来日中のチベット仏教の最高指導者ダライ・ラマ14世が2011年11月7日、東京で開かれた自由報道協会主催の記者会見に出席。会見の模様はニコニコ生放送で中継された。ダライ・ラマ14世は、メディアに向けて、「誠実で、バイアスのかからない目で報道していただくことが大切だ」と語った。
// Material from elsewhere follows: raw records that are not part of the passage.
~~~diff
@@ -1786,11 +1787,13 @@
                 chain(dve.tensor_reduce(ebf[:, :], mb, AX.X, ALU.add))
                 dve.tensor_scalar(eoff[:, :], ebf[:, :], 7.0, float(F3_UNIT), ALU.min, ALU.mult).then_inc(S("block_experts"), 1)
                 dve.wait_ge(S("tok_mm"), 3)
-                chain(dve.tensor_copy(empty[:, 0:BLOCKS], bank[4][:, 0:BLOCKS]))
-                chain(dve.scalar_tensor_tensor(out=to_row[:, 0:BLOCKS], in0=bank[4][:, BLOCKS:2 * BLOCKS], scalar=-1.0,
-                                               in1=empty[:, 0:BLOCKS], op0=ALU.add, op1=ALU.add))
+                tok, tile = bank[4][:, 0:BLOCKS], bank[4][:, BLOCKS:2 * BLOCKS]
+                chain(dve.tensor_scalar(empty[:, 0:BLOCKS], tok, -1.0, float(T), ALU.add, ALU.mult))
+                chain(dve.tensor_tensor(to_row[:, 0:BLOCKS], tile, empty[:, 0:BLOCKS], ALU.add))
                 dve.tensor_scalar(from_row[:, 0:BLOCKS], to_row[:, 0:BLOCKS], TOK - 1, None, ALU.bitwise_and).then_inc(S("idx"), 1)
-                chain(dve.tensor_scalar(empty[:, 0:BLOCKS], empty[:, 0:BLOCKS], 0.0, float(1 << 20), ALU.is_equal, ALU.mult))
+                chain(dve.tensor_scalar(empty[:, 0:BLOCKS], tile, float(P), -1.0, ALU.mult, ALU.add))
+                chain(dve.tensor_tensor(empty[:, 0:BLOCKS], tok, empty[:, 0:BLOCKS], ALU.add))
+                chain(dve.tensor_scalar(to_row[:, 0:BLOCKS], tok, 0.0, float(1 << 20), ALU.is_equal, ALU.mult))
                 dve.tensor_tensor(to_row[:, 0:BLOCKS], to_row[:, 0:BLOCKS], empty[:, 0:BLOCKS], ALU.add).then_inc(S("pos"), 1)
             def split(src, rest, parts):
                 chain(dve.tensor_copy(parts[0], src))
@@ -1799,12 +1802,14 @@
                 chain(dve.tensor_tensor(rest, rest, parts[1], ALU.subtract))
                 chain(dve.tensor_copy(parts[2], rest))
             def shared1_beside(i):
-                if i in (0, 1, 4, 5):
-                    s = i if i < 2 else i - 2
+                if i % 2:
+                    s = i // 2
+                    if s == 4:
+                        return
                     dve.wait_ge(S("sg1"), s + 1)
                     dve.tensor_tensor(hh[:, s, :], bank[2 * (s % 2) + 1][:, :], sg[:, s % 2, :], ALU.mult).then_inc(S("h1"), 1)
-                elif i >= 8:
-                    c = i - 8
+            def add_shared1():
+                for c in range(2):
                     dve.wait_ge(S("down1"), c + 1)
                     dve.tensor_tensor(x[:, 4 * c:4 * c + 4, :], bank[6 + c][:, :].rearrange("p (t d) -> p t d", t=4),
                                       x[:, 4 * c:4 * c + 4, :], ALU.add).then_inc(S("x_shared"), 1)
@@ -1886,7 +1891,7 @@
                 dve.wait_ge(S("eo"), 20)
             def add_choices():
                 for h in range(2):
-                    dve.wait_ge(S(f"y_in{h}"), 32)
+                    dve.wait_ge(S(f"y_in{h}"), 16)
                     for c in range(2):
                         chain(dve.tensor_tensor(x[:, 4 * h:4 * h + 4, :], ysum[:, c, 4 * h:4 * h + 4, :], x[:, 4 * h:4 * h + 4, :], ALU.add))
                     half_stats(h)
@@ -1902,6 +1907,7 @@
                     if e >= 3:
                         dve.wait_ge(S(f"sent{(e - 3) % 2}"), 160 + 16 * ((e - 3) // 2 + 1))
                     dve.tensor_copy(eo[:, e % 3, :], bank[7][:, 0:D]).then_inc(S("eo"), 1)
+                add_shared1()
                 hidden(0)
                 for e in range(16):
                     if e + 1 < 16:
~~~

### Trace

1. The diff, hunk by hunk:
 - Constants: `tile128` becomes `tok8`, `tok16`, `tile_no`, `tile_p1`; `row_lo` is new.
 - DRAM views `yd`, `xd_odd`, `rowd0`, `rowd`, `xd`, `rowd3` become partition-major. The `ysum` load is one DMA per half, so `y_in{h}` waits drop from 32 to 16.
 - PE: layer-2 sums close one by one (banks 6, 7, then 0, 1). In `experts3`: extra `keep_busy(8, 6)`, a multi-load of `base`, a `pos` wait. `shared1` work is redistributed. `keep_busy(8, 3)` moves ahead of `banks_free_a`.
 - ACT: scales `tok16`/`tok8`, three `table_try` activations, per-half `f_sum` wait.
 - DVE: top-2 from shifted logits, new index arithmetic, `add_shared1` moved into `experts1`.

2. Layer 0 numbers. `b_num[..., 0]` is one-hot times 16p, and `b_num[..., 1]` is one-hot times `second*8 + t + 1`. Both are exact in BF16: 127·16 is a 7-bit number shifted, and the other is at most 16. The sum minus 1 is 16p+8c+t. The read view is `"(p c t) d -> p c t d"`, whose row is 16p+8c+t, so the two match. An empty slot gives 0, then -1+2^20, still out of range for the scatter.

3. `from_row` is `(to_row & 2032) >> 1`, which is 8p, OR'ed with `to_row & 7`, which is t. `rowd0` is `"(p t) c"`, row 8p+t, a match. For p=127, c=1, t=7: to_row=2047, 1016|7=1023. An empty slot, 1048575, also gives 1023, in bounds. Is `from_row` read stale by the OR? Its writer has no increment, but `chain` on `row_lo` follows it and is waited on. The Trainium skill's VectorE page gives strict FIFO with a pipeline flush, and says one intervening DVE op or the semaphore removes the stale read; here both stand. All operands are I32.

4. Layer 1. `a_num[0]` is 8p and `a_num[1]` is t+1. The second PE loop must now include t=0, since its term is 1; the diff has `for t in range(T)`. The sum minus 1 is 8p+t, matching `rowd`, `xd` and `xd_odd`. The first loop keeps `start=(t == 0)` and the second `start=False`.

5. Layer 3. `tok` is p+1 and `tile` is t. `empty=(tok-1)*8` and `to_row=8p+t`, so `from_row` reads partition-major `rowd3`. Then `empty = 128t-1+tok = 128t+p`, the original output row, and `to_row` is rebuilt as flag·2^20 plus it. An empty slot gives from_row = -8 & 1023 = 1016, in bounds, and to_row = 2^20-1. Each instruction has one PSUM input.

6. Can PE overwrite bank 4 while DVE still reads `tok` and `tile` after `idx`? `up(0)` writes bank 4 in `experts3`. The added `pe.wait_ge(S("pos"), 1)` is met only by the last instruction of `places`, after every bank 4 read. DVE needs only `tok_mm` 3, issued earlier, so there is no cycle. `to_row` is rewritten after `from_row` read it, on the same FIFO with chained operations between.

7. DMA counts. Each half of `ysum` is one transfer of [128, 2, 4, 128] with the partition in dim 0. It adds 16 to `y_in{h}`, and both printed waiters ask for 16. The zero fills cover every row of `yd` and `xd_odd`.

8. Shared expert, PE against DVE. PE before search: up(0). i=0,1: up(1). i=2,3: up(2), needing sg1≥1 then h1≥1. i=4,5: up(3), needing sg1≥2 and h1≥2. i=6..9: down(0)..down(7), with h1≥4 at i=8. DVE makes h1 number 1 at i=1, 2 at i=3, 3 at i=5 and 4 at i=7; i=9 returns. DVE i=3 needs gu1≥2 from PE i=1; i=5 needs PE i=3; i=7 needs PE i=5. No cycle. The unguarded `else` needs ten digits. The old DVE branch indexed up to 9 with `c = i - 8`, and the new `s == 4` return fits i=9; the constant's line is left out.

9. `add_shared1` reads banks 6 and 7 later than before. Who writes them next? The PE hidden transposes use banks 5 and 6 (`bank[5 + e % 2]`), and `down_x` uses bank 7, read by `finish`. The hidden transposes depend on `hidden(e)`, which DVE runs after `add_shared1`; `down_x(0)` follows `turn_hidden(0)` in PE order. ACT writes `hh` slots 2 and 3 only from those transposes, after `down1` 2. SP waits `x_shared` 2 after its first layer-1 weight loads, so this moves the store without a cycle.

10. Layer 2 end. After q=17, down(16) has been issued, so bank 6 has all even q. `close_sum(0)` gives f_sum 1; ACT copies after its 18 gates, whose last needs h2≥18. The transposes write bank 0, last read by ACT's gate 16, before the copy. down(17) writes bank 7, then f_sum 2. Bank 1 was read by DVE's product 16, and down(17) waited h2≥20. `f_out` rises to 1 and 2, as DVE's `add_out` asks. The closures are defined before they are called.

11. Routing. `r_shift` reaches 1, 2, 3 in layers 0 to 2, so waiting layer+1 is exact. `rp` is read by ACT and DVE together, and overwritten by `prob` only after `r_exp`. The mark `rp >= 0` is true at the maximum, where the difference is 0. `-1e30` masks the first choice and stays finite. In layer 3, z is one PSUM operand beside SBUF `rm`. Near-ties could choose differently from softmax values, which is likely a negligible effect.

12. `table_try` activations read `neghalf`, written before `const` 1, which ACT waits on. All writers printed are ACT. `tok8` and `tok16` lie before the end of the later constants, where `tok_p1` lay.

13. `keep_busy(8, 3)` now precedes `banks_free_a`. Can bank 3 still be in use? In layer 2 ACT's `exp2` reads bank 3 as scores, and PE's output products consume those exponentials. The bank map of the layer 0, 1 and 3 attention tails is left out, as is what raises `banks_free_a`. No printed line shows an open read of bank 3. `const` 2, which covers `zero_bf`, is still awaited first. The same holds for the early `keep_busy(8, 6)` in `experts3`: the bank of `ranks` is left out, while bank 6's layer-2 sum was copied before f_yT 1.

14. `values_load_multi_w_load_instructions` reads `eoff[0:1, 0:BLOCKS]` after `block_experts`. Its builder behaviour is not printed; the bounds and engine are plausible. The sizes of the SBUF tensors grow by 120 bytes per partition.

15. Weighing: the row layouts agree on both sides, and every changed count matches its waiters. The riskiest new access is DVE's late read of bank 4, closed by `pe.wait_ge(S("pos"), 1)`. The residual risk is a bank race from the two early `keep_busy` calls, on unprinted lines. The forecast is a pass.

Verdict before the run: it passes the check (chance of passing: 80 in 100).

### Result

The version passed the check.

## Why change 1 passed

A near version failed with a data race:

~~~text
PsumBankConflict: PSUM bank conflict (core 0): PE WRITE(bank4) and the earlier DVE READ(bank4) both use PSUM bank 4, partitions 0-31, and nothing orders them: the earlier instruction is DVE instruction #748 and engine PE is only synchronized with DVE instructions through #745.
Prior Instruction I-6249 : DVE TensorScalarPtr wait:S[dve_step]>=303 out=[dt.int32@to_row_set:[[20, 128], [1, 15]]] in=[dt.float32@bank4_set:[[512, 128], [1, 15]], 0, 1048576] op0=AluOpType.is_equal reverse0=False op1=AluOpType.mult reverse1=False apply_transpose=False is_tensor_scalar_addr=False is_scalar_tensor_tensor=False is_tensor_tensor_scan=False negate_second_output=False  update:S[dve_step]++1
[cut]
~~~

ダライ・ラマ14世は1935年にチベットで生まれた。1959年のチベット動乱の際、インドに亡命。1960年にはインドのダラムサラに移住した。1989年にはノーベル平和賞を受賞している。今回の来日では、和歌山県にある真言宗の総本山・高野山のほか、仙台、福島など東日本大震災の被災地を訪問している。会見で、ダライ・ラマ14世は慈悲や愛情といった"人間としての価値"を強調。また、民主主義社会におけるメディアの役割について「現実を伝える大きな仕事を持っている」と語った上で、
「ゾウのような鼻を持って、現実に対して前からも後ろからもニオイを嗅いでください。私も含めてそうだが、現実が一体どういうものなのかを自分自身でしっかりと認識して、それを一般の方々に伝えることが大切だ。現在、社会や我々の中にある腐敗や偽善などをできるだけ排除、軽減していくことに皆さんが貢献されるべきではないか。当然そのためには、皆さんが誠実で、バイアスのかからない目で報道していただくことが大切だ」
と述べ、日本のメディアに向けてメッセージを贈った。
ダライ・ラマ14世はまた、集まった記者たちの質問に時おり大きな笑いやジェスターを交えながら答えた。ニコニコ動画の七尾功記者が「チベット、中東だけではなく、欧米や日本でも政府などに対する抗議活動・デモ起こり、世界的に激化している。民衆が政府に強い不信感や怒りを持っていることは明らかだ。こうした世界的なうねりは今後どうなっていくとお考えか。政府と民衆との対立を克服するために何が必要か」と質問を投げかけた。
これにダライ・ラマ14世は、
「我々はすべての努力をかけて、倫理や道徳観を進めていかなければならない。これは単に宗教的な考え方を通してだけではなく、一般に、皆さん自身が考えている良識を通して行うことができると思う。良識や、信頼を勝ち取ること、正直であることが友情を育み、そして温かい雰囲気が人を幸せにする」
と力強く語った。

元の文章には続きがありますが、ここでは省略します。